(Records supplied begins)

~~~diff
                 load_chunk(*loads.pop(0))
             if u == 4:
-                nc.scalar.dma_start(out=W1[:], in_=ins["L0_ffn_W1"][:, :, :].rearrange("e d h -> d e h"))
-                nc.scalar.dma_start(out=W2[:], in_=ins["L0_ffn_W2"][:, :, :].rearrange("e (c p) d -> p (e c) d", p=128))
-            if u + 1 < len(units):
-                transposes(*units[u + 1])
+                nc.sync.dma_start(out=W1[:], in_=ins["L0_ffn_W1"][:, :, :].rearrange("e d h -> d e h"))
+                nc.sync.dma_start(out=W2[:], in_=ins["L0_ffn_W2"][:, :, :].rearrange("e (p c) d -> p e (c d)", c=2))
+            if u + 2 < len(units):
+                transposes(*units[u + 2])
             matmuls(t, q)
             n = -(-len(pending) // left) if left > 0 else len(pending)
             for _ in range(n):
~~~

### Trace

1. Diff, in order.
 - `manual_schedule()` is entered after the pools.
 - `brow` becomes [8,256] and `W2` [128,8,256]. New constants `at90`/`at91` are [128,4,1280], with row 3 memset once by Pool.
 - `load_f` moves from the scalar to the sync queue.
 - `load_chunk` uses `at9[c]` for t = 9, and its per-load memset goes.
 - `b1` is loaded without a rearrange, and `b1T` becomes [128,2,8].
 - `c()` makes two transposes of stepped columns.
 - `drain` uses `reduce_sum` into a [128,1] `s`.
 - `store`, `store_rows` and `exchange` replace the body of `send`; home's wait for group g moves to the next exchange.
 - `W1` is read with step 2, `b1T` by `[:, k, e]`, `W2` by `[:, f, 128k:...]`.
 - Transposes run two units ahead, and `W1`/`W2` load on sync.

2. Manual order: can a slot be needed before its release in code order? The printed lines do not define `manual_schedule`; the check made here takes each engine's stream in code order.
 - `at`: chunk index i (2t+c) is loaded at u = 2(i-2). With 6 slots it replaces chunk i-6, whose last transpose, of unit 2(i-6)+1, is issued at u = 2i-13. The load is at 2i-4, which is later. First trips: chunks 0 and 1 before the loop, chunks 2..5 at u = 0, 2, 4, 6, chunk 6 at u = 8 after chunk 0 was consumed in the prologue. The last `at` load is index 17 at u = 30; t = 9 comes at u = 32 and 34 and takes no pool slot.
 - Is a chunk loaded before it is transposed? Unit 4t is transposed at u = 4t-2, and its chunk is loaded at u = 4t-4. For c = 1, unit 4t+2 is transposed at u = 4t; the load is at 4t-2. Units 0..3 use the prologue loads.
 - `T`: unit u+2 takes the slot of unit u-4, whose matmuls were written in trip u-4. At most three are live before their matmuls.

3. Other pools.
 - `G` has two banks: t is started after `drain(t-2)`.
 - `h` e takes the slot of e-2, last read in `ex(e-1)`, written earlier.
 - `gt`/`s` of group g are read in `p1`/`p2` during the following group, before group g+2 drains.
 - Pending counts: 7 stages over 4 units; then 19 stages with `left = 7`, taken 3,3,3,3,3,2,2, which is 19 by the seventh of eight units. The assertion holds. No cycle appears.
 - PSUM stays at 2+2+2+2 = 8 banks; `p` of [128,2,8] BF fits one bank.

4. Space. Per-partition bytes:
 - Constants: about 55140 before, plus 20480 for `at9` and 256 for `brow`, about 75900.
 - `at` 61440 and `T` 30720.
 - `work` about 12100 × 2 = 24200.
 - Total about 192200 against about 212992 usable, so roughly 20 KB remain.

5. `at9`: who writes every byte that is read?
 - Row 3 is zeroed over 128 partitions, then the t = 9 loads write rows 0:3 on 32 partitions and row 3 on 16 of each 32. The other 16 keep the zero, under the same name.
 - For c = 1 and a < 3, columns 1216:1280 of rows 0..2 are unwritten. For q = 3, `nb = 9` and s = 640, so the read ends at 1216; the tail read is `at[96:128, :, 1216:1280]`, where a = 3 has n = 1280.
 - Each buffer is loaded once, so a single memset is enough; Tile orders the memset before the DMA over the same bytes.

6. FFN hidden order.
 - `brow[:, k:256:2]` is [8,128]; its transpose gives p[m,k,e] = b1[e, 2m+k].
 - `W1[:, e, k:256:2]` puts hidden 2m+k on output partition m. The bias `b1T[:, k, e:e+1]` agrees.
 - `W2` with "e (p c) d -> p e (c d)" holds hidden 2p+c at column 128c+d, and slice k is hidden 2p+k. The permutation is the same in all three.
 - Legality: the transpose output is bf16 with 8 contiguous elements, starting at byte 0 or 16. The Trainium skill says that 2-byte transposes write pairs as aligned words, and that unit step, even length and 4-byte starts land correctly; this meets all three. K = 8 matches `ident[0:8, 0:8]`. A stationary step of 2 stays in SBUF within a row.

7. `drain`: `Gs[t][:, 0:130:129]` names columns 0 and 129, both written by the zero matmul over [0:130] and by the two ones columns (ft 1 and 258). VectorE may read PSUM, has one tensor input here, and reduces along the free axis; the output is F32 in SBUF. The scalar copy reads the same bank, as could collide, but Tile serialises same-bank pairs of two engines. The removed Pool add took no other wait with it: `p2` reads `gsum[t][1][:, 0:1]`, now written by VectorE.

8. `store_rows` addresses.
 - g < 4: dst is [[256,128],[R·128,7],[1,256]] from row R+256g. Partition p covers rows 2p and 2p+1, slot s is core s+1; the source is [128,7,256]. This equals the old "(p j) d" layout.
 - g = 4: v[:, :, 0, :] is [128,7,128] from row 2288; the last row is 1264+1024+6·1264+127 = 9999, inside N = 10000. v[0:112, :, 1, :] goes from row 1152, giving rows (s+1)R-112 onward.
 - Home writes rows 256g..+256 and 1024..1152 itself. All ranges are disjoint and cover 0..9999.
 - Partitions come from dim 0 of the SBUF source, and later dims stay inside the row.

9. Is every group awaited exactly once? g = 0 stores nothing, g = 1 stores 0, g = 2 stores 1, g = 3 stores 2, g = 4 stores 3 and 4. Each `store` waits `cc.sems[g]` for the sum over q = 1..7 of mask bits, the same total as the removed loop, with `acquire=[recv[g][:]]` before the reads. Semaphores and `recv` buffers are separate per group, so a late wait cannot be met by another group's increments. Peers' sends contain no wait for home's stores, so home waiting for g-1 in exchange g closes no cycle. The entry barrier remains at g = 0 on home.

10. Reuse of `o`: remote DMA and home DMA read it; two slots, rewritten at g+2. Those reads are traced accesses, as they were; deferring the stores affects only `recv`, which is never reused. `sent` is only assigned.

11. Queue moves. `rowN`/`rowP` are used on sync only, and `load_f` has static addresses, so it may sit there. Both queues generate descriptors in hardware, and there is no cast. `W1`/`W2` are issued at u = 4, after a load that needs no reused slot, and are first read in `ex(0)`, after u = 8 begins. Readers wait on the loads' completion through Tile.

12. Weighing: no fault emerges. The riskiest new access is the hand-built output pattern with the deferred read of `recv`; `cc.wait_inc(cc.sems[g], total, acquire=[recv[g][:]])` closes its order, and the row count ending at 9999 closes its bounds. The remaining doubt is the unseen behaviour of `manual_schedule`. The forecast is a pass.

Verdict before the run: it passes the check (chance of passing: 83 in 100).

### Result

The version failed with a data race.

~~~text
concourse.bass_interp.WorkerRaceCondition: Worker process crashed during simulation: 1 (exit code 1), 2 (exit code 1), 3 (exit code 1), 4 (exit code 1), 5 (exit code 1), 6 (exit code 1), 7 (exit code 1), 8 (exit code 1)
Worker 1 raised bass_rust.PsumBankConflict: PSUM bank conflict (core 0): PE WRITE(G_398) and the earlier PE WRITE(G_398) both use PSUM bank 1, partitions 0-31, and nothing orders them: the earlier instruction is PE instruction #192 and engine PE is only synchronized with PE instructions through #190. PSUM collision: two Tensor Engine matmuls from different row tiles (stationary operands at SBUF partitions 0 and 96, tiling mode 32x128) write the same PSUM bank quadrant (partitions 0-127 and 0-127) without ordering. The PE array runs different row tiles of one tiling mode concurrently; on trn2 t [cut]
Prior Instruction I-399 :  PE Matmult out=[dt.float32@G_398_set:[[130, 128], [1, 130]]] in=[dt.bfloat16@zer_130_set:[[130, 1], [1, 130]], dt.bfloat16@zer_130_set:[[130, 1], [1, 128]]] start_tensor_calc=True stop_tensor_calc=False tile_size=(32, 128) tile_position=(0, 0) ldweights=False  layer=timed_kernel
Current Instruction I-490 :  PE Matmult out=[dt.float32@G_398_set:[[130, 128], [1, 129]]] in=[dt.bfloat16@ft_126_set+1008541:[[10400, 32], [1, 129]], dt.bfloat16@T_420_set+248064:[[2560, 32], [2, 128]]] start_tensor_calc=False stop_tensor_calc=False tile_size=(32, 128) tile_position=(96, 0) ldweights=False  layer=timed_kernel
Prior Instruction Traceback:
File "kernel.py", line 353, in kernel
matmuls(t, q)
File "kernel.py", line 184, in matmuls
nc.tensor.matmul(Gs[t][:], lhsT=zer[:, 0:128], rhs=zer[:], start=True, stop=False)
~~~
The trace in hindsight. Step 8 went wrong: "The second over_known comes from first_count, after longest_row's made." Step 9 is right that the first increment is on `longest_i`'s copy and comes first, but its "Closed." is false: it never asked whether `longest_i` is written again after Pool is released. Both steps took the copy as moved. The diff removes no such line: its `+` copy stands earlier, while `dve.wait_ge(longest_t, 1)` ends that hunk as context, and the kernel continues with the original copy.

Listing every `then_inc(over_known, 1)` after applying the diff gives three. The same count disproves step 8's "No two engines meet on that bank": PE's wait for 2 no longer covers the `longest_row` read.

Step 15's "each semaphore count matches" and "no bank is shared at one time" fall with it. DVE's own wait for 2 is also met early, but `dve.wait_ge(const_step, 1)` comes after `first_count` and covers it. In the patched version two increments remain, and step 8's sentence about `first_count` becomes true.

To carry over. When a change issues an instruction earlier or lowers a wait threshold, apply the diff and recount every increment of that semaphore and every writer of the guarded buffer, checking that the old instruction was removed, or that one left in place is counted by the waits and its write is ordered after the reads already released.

(Records supplied ends)

Action item:
Write out only the lines that run from the line containing "- Pending counts: 7" through the line containing "- PSUM stays", both included, exactly as they appear above.

Response to this exercise:
 - Pending counts: 7 stages over 4 units; then 19 stages with `left = 7`, taken 3,3,3,3,3,2,2, which is 19 by the seventh of eight units. The assertion holds. No cycle appears.
 - PSUM stays at 2+2+2+2 = 8 banks; `p` of [128,2,8] BF fits one bank.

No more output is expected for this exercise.